Monday 26 May 2008

life in pastiche, its fantastisch ! #1


DONALD 
BARTHELME



ONE
STORY





MS D NAKOVA’s milk-white Russian cheek blushed red broken maps of Australia everytime she took me to bed. The sandstone walls of her basement apartment coughed up dust and the red flush moved to the tip of her hooked nose, transported by the IGA brand tissues she wiped her allergy-borne mucus with. She read until she fell asleep, or until her nose ran two unstoppable lines of salty water and then she could not stand it anymore. She would turn off the naked bulb of her reading lamp, blow her nose in a final, violent hmmmpf! and put on her silk SARS mask to go to bed.

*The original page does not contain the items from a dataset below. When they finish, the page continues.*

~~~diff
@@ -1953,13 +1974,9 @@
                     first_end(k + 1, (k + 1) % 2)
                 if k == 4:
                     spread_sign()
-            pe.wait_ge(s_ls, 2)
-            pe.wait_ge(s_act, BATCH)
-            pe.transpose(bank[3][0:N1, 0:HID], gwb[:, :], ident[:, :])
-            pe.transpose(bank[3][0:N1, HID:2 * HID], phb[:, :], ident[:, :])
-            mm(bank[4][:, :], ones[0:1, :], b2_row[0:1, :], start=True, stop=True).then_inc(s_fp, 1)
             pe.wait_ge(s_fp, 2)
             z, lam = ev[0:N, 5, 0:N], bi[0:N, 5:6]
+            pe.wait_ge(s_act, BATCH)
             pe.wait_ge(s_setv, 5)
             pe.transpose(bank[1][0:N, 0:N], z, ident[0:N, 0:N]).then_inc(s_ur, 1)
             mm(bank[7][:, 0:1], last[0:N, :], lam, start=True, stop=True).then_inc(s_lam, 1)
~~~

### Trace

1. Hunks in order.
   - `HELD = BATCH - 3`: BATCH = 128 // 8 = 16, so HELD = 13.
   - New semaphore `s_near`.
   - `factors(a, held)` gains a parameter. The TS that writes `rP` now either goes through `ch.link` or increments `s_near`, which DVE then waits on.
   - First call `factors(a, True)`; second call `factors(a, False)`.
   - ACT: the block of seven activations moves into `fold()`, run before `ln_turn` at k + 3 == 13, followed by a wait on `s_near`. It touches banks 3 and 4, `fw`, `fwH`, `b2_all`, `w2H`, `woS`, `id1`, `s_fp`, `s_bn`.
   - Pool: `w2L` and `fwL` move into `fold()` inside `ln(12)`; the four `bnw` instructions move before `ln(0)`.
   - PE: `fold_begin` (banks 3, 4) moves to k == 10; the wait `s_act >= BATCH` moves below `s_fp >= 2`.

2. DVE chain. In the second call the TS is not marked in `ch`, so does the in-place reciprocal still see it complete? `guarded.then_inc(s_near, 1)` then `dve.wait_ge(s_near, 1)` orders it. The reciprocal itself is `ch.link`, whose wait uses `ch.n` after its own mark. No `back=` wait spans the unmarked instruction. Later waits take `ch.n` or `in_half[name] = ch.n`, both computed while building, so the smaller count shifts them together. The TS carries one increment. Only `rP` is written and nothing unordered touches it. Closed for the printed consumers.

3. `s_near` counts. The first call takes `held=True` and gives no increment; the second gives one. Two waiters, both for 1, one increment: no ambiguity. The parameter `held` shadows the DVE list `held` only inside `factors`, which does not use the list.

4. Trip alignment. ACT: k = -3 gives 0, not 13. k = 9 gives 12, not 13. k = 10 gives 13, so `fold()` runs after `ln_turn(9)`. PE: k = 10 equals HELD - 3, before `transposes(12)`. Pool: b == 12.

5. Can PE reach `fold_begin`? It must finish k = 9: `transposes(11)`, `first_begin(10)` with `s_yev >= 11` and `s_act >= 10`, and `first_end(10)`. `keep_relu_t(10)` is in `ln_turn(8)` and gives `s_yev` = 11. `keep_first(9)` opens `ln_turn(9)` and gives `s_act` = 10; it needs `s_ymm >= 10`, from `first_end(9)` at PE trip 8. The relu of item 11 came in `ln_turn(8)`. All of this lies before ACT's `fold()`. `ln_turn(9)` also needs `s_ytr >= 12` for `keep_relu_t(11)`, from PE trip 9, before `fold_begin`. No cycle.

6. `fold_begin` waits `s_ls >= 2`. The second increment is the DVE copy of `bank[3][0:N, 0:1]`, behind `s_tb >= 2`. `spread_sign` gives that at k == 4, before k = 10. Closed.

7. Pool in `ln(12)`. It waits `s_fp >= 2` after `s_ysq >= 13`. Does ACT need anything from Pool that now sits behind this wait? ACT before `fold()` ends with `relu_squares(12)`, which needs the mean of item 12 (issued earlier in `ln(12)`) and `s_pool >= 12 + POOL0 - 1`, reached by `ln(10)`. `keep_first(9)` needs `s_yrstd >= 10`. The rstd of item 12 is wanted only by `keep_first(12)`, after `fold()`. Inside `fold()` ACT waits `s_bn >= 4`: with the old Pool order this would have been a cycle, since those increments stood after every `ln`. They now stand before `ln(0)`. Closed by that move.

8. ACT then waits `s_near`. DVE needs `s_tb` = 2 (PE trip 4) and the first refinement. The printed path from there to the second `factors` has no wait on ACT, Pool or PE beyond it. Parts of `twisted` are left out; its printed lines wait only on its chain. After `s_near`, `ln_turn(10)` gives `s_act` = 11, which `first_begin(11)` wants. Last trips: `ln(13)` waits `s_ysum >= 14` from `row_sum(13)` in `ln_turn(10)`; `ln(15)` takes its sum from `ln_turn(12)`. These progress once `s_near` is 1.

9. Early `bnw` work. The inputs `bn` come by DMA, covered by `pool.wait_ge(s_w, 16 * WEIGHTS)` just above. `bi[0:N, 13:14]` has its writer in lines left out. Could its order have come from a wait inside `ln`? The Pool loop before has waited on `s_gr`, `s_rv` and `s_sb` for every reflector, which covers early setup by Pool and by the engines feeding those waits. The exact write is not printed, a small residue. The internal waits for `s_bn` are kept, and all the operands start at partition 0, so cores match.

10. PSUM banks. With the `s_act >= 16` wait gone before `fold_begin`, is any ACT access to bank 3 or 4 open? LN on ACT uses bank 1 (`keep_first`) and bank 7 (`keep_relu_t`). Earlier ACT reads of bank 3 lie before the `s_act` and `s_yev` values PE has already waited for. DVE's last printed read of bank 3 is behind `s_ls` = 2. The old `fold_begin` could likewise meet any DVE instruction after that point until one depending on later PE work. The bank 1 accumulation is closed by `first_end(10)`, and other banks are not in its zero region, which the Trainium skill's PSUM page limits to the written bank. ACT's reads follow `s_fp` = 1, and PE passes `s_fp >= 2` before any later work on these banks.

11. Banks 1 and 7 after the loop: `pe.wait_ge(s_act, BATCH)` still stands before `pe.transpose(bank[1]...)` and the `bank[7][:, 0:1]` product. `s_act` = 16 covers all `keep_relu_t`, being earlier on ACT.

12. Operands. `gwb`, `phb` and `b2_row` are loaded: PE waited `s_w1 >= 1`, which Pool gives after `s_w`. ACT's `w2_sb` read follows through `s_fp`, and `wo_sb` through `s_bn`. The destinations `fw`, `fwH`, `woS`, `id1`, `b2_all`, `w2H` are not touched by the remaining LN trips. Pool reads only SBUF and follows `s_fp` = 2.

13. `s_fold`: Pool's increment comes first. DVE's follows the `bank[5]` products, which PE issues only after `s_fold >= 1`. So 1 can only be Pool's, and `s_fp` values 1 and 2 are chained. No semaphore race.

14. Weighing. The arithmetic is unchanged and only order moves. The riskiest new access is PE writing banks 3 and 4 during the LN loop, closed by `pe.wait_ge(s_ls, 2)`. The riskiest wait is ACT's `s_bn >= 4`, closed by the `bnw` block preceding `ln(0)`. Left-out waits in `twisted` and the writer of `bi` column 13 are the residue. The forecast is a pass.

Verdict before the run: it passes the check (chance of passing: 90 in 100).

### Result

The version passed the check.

MS D NAKOVA liked my stories; she would wake up at six, listen to the trap-trap-ing of horses and carts training for the afternoon races at the hard sand track next to her house and then she would read some more. She liked Conversations With Goethe and The Genius, my sillier stories, because they made her laugh and forget about her runny nose. But after three days she decided a funny man would not make her happy.

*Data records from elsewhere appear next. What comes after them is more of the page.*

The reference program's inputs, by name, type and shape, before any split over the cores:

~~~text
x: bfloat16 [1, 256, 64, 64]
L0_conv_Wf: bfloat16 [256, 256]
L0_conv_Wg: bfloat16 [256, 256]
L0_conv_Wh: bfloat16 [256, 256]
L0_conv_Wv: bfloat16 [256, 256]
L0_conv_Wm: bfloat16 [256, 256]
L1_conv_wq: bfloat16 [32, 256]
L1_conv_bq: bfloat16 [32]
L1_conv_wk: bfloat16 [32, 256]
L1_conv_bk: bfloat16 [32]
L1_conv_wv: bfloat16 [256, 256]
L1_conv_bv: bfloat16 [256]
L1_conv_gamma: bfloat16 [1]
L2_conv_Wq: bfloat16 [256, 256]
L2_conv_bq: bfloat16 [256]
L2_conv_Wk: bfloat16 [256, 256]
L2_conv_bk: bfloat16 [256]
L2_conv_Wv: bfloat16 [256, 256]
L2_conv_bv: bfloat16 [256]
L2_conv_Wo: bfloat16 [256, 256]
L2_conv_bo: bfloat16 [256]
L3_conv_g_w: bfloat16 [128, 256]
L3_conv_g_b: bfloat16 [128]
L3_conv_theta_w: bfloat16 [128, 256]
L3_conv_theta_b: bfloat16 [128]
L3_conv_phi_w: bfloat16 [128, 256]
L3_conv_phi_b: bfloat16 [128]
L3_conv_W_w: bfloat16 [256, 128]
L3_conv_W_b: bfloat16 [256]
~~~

On the night of the third day MS D NAKOVA came home at two o’clock, giggling and smelling of sweet vodka drink. She introduced me to MR M JOHANI, a brown man with a foot-high Elvis quiff on his square head. He said it was really a Morrissey hair and told MS D NAKOVA that he too had read, and liked, Conversations With Goethe. He said this after running his eyes quickly up and down my Contents page when MS D NAKOVA went to the bathroom and he saw the faint Nike swoosh of pencil tick next to the title. MS D NAKOVA was pleased; she told MR M JOHANI how she liked boys who read and how cute he was with his Morrissey quiff and do you want to go to bed now.

In the morning MS D NAKOVA made weak white tea for herself and strong black tea with no sugar for her new lover. They sat in bed under the naked bulb and drank from MS D NAKOVA’s mismatched Target teacups. They read Conversations With Goethe together, he making up bad German accent for the direct quotes and she covering her nose and mouth with the fluffy edge of her Bonds pillow when she laughed. “You’re funny,” she said.

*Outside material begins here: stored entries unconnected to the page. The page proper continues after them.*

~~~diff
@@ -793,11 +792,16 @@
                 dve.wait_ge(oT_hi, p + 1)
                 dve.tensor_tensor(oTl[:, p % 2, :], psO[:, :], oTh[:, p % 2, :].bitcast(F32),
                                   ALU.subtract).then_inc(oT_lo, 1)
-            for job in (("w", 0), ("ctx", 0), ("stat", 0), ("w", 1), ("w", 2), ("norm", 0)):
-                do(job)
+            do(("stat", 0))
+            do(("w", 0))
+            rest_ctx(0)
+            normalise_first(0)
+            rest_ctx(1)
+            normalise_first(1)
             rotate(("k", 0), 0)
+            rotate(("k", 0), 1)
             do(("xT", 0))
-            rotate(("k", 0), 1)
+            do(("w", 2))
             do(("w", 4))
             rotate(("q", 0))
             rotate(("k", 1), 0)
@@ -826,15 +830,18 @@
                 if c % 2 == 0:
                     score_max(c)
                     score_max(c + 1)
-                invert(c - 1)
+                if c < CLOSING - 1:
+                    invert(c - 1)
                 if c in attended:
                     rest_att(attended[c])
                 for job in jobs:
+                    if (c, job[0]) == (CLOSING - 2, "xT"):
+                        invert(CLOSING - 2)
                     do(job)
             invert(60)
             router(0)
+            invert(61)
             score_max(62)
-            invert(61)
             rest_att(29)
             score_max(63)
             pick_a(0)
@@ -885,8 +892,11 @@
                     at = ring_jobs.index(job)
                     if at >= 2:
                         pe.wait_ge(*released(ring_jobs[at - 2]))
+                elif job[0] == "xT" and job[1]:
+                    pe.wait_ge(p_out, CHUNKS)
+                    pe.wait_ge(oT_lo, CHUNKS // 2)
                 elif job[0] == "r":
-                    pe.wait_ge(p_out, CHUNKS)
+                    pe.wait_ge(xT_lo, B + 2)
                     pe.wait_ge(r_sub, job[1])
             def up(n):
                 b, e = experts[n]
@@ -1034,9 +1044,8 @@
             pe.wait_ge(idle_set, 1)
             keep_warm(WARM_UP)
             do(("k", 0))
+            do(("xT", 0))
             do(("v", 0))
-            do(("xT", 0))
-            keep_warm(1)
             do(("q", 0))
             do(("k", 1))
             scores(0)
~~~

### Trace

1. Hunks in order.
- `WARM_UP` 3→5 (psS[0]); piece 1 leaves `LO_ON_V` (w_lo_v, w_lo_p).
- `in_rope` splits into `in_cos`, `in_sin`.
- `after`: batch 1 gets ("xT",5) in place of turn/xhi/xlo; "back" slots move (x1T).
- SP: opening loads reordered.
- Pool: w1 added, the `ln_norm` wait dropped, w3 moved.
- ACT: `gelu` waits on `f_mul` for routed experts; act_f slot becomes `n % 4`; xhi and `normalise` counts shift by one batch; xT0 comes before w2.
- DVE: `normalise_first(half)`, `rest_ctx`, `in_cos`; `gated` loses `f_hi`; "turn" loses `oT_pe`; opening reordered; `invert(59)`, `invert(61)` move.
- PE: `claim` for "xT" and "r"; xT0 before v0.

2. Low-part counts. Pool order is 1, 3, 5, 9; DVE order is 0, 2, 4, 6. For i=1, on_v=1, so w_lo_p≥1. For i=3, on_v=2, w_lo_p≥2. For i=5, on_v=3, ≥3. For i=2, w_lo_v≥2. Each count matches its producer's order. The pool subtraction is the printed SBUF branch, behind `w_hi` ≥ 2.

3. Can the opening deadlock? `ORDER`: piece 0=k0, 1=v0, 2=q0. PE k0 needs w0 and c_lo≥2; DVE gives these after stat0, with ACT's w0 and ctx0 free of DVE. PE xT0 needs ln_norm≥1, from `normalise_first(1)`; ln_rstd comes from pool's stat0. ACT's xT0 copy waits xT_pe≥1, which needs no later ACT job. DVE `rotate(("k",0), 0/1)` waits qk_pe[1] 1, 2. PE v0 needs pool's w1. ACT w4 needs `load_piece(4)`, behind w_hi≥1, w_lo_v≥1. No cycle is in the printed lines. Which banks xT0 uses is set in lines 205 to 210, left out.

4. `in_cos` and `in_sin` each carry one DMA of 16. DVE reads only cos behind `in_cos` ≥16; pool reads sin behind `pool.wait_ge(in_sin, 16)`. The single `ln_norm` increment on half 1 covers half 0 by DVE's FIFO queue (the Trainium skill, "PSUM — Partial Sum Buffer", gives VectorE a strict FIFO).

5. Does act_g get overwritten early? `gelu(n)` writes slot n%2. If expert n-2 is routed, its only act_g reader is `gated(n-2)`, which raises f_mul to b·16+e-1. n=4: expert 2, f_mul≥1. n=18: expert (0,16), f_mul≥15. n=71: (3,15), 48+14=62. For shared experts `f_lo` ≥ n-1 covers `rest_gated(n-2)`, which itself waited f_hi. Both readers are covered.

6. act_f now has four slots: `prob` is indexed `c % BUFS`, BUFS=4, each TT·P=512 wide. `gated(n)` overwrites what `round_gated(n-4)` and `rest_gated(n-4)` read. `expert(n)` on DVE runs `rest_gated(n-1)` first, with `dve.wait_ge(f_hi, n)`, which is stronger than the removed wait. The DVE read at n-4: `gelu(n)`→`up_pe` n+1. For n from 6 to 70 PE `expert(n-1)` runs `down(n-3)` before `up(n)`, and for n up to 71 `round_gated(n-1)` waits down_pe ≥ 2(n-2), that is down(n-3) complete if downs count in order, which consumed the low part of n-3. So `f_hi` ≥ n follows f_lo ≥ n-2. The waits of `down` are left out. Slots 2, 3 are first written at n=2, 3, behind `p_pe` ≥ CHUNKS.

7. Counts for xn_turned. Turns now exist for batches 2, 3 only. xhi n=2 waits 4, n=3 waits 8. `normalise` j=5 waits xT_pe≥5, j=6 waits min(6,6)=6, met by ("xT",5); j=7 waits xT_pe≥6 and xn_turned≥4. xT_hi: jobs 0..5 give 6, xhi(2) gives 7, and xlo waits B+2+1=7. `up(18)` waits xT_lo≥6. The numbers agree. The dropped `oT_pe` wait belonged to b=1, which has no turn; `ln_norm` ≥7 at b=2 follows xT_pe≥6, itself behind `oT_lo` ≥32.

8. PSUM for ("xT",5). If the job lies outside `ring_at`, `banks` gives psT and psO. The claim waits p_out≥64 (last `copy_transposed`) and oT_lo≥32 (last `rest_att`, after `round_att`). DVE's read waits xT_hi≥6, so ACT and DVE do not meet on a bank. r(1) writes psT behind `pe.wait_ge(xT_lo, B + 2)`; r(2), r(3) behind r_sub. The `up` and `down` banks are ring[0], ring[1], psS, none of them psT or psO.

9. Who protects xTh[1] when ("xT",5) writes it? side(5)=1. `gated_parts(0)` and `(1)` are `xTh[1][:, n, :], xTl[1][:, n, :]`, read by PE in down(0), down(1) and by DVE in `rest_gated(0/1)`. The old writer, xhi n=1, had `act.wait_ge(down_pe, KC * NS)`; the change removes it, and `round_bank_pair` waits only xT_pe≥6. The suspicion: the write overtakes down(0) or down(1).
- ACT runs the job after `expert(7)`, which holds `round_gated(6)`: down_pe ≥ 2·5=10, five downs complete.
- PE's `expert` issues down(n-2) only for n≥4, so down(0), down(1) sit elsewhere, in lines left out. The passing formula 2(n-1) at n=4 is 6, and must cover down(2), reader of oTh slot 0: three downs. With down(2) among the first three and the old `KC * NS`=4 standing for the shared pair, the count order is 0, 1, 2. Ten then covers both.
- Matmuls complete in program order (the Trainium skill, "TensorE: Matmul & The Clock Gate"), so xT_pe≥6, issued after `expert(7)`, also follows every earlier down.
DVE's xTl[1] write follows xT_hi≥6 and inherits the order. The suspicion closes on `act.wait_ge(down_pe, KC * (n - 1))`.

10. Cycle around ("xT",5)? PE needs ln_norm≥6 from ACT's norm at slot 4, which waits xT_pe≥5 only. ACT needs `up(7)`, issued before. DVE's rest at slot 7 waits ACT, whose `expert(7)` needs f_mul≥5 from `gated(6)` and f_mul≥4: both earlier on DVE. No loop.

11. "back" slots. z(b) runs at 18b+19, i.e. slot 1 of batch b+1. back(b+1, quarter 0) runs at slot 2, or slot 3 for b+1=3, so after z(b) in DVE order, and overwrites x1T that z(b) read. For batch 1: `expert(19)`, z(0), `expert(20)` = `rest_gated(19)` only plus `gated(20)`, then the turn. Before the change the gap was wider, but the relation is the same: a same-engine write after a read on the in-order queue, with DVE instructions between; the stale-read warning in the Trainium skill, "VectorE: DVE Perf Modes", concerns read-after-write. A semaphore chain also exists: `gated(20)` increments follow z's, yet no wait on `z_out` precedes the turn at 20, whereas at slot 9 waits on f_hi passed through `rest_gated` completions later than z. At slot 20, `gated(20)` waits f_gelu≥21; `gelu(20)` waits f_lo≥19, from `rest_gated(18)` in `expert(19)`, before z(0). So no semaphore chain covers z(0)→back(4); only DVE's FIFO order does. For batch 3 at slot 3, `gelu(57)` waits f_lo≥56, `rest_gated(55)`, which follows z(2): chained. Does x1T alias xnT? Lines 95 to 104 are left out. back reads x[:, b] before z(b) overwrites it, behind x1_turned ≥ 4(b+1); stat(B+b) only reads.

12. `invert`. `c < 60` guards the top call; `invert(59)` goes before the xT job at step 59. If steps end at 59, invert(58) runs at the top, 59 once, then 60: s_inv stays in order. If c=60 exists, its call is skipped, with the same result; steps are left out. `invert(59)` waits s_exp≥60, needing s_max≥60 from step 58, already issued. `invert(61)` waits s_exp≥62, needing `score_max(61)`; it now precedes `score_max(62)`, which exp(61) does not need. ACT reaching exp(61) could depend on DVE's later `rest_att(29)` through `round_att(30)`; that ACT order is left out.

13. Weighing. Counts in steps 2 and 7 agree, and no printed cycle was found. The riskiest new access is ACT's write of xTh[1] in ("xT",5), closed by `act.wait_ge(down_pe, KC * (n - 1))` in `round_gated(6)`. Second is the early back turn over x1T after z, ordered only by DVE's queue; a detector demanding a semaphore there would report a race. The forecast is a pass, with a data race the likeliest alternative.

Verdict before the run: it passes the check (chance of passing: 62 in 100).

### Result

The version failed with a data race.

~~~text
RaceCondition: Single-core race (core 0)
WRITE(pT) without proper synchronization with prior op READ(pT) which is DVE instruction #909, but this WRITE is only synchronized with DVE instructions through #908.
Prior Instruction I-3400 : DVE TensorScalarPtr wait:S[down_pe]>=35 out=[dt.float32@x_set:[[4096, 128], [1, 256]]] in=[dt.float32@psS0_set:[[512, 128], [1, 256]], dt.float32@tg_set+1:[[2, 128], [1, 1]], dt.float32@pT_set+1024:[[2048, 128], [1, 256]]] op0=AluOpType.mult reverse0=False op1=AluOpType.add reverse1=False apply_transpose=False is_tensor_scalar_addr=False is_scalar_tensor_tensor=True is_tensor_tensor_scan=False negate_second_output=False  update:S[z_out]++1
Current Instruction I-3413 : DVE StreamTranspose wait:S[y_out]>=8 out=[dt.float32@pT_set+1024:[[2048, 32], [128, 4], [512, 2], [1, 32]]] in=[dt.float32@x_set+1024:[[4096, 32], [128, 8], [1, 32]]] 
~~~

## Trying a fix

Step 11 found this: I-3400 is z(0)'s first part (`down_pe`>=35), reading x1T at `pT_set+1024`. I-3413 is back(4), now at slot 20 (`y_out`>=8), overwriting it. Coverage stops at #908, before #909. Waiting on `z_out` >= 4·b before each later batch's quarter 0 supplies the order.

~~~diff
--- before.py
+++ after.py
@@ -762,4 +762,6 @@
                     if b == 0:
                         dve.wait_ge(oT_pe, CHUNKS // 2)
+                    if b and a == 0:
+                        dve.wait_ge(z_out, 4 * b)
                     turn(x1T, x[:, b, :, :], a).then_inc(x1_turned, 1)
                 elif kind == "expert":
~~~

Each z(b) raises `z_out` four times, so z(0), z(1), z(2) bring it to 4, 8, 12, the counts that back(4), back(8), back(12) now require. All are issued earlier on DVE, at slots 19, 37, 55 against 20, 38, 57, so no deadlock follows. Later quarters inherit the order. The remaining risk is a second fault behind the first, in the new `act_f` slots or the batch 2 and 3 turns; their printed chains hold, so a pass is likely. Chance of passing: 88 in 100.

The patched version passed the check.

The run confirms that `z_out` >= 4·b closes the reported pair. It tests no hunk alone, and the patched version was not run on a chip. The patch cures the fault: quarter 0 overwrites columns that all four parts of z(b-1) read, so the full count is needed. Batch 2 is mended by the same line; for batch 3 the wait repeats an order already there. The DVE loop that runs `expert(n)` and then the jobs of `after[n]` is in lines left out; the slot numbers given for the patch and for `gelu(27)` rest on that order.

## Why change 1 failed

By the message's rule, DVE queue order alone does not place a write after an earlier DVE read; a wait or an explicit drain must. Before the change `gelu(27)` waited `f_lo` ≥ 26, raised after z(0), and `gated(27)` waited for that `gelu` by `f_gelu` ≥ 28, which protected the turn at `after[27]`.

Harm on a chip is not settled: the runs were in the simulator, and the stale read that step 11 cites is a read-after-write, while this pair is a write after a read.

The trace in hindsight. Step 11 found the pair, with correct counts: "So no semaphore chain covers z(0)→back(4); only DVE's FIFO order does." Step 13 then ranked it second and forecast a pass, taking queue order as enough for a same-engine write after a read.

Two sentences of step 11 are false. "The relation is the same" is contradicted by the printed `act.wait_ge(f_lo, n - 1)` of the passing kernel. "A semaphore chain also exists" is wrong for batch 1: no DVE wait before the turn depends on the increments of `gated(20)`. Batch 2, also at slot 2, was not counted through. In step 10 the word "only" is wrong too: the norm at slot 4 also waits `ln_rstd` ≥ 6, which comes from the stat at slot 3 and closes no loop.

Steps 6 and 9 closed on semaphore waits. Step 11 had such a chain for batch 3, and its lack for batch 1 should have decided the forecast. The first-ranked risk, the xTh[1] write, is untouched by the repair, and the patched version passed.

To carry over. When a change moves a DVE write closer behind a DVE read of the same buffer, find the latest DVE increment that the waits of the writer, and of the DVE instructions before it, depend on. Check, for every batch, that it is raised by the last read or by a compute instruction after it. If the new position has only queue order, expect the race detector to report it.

I knew by the morning’s end MS D NAKOVA would no longer want me in the house. That was five hours ago. Now I am standing with my back to to the world and MS D NAKOVA’s Adult Self-Check Receipt hidden inside the accidental pocket of my front sleeve. It says DUE DATE: 05/03/2001 in red ink. The electronic calendar on the wall says 5 MAR in big black letters. She had never done this before. I was returned on time.